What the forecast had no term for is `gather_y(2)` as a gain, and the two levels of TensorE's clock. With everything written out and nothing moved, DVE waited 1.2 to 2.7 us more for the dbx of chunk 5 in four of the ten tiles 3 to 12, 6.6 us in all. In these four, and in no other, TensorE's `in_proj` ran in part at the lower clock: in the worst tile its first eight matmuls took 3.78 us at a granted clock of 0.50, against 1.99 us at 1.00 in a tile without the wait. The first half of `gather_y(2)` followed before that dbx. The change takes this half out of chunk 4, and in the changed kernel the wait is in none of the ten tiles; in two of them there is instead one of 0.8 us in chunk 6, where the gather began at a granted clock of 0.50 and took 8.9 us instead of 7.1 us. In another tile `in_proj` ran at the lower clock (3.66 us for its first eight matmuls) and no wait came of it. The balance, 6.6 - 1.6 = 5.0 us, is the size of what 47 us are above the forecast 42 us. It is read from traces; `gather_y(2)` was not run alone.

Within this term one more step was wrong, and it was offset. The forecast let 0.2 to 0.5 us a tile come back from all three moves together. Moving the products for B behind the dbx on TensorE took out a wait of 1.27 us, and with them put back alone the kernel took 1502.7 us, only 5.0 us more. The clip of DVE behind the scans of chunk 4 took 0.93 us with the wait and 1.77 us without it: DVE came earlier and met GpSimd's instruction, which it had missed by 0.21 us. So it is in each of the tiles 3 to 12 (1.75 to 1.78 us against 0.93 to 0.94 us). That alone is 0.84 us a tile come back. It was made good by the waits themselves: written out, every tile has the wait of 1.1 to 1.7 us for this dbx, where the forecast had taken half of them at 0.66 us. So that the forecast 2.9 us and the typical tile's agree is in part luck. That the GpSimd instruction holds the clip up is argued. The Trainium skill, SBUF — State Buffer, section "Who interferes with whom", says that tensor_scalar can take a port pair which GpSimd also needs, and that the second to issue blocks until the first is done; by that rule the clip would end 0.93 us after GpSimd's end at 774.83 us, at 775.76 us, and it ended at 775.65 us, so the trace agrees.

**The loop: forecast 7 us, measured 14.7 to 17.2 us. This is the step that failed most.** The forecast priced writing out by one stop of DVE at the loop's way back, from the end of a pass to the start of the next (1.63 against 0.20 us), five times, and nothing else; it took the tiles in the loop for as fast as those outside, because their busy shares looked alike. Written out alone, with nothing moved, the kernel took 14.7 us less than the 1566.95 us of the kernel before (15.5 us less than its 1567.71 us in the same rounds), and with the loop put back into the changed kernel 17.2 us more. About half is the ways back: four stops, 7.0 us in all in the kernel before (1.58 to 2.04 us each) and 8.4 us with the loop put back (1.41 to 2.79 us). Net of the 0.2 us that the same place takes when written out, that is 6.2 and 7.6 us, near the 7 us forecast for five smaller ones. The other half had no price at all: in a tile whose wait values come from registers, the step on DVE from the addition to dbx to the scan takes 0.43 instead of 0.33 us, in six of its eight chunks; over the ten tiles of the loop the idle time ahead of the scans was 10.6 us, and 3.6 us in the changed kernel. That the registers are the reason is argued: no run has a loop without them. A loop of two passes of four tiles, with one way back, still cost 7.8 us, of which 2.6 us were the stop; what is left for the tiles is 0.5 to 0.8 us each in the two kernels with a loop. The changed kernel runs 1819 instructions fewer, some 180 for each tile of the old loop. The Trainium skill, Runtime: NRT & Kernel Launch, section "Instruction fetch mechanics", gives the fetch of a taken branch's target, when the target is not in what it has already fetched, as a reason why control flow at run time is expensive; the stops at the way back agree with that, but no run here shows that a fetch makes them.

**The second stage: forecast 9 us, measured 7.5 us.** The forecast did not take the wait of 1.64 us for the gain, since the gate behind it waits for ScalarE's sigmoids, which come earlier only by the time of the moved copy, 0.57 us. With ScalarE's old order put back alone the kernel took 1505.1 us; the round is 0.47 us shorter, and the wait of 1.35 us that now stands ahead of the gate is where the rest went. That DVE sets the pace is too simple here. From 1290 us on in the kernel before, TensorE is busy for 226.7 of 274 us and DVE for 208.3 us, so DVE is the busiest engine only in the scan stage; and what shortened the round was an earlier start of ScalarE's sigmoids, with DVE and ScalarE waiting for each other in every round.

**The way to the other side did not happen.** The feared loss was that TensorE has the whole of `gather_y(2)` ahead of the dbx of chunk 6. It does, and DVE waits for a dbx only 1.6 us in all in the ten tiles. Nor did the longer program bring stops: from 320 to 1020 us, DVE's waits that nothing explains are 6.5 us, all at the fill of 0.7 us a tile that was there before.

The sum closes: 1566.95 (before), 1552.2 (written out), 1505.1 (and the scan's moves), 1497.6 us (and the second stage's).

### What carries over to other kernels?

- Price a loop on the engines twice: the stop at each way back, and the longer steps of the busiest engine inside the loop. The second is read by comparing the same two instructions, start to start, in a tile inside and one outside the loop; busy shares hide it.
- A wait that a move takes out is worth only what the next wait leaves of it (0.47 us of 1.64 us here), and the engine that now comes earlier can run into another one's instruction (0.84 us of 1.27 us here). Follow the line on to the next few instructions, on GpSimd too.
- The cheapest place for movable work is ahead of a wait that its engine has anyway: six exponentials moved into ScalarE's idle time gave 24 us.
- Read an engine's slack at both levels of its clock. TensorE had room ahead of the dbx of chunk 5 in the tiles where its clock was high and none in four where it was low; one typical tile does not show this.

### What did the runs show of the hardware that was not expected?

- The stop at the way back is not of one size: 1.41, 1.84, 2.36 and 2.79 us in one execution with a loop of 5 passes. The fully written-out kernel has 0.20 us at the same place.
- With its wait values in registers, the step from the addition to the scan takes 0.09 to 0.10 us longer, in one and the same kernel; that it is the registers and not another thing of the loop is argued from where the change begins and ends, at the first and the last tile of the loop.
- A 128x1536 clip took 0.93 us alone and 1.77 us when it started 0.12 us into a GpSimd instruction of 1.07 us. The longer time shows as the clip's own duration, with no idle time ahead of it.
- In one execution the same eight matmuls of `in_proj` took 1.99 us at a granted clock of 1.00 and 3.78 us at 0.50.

**ASSIGNMENT**
Every record above is to be copied out exactly.

**TASK OUTPUT**
What the forecast had no term for is `gather_y(2)` as a gain, and the two levels of TensorE's clock. With everything written out and nothing moved, DVE waited 1.2 to 2.7 us more for the dbx of chunk 5 in four of the ten tiles 3 to 12, 6.6 us in all. In these four, and in no other, TensorE's `in_proj` ran in part at the lower clock: in the worst tile its first eight matmuls took 3.78 us at a granted clock of 0.50, against 1.99 us at 1.00 in a tile without the wait. The first half of `gather_y(2)` followed before that dbx. The change takes this half out of chunk 4, and in the changed kernel the wait is in none of the ten tiles; in two of them there is instead one of 0.8 us in chunk 6, where the gather began at a granted clock of 0.50 and took 8.9 us instead of 7.1 us. In another tile `in_proj` ran at the lower clock (3.66 us for its first eight matmuls) and no wait came of it. The balance, 6.6 - 1.6 = 5.0 us, is the size of what 47 us are above the forecast 42 us. It is read from traces; `gather_y(2)` was not run alone.

Within this term one more step was wrong, and it was offset. The forecast let 0.2 to 0.5 us a tile come back from all three moves together. Moving the products for B behind the dbx on TensorE took out a wait of 1.27 us, and with them put back alone the kernel took 1502.7 us, only 5.0 us more. The clip of DVE behind the scans of chunk 4 took 0.93 us with the wait and 1.77 us without it: DVE came earlier and met GpSimd's instruction, which it had missed by 0.21 us. So it is in each of the tiles 3 to 12 (1.75 to 1.78 us against 0.93 to 0.94 us). That alone is 0.84 us a tile come back. It was made good by the waits themselves: written out, every tile has the wait of 1.1 to 1.7 us for this dbx, where the forecast had taken half of them at 0.66 us. So that the forecast 2.9 us and the typical tile's agree is in part luck. That the GpSimd instruction holds the clip up is argued. The Trainium skill, SBUF — State Buffer, section "Who interferes with whom", says that tensor_scalar can take a port pair which GpSimd also needs, and that the second to issue blocks until the first is done; by that rule the clip would end 0.93 us after GpSimd's end at 774.83 us, at 775.76 us, and it ended at 775.65 us, so the trace agrees.

**The loop: forecast 7 us, measured 14.7 to 17.2 us. This is the step that failed most.** The forecast priced writing out by one stop of DVE at the loop's way back, from the end of a pass to the start of the next (1.63 against 0.20 us), five times, and nothing else; it took the tiles in the loop for as fast as those outside, because their busy shares looked alike. Written out alone, with nothing moved, the kernel took 14.7 us less than the 1566.95 us of the kernel before (15.5 us less than its 1567.71 us in the same rounds), and with the loop put back into the changed kernel 17.2 us more. About half is the ways back: four stops, 7.0 us in all in the kernel before (1.58 to 2.04 us each) and 8.4 us with the loop put back (1.41 to 2.79 us). Net of the 0.2 us that the same place takes when written out, that is 6.2 and 7.6 us, near the 7 us forecast for five smaller ones. The other half had no price at all: in a tile whose wait values come from registers, the step on DVE from the addition to dbx to the scan takes 0.43 instead of 0.33 us, in six of its eight chunks; over the ten tiles of the loop the idle time ahead of the scans was 10.6 us, and 3.6 us in the changed kernel. That the registers are the reason is argued: no run has a loop without them. A loop of two passes of four tiles, with one way back, still cost 7.8 us, of which 2.6 us were the stop; what is left for the tiles is 0.5 to 0.8 us each in the two kernels with a loop. The changed kernel runs 1819 instructions fewer, some 180 for each tile of the old loop. The Trainium skill, Runtime: NRT & Kernel Launch, section "Instruction fetch mechanics", gives the fetch of a taken branch's target, when the target is not in what it has already fetched, as a reason why control flow at run time is expensive; the stops at the way back agree with that, but no run here shows that a fetch makes them.

**The second stage: forecast 9 us, measured 7.5 us.** The forecast did not take the wait of 1.64 us for the gain, since the gate behind it waits for ScalarE's sigmoids, which come earlier only by the time of the moved copy, 0.57 us. With ScalarE's old order put back alone the kernel took 1505.1 us; the round is 0.47 us shorter, and the wait of 1.35 us that now stands ahead of the gate is where the rest went. That DVE sets the pace is too simple here. From 1290 us on in the kernel before, TensorE is busy for 226.7 of 274 us and DVE for 208.3 us, so DVE is the busiest engine only in the scan stage; and what shortened the round was an earlier start of ScalarE's sigmoids, with DVE and ScalarE waiting for each other in every round.

**The way to the other side did not happen.** The feared loss was that TensorE has the whole of `gather_y(2)` ahead of the dbx of chunk 6. It does, and DVE waits for a dbx only 1.6 us in all in the ten tiles. Nor did the longer program bring stops: from 320 to 1020 us, DVE's waits that nothing explains are 6.5 us, all at the fill of 0.7 us a tile that was there before.

The sum closes: 1566.95 (before), 1552.2 (written out), 1505.1 (and the scan's moves), 1497.6 us (and the second stage's).

### What carries over to other kernels?

- Price a loop on the engines twice: the stop at each way back, and the longer steps of the busiest engine inside the loop. The second is read by comparing the same two instructions, start to start, in a tile inside and one outside the loop; busy shares hide it.
- A wait that a move takes out is worth only what the next wait leaves of it (0.47 us of 1.64 us here), and the engine that now comes earlier can run into another one's instruction (0.84 us of 1.27 us here). Follow the line on to the next few instructions, on GpSimd too.
- The cheapest place for movable work is ahead of a wait that its engine has anyway: six exponentials moved into ScalarE's idle time gave 24 us.
- Read an engine's slack at both levels of its clock. TensorE had room ahead of the dbx of chunk 5 in the tiles where its clock was high and none in four where it was low; one typical tile does not show this.

### What did the runs show of the hardware that was not expected?

- The stop at the way back is not of one size: 1.41, 1.84, 2.36 and 2.79 us in one execution with a loop of 5 passes. The fully written-out kernel has 0.20 us at the same place.
- With its wait values in registers, the step from the addition to the scan takes 0.09 to 0.10 us longer, in one and the same kernel; that it is the registers and not another thing of the loop is argued from where the change begins and ends, at the first and the last tile of the loop.
- A 128x1536 clip took 0.93 us alone and 1.77 us when it started 0.12 us into a GpSimd instruction of 1.07 us. The longer time shows as the clip's own duration, with no idle time ahead of it.
- In one execution the same eight matmuls of `in_proj` took 1.99 us at a granted clock of 1.00 and 3.78 us at 0.50.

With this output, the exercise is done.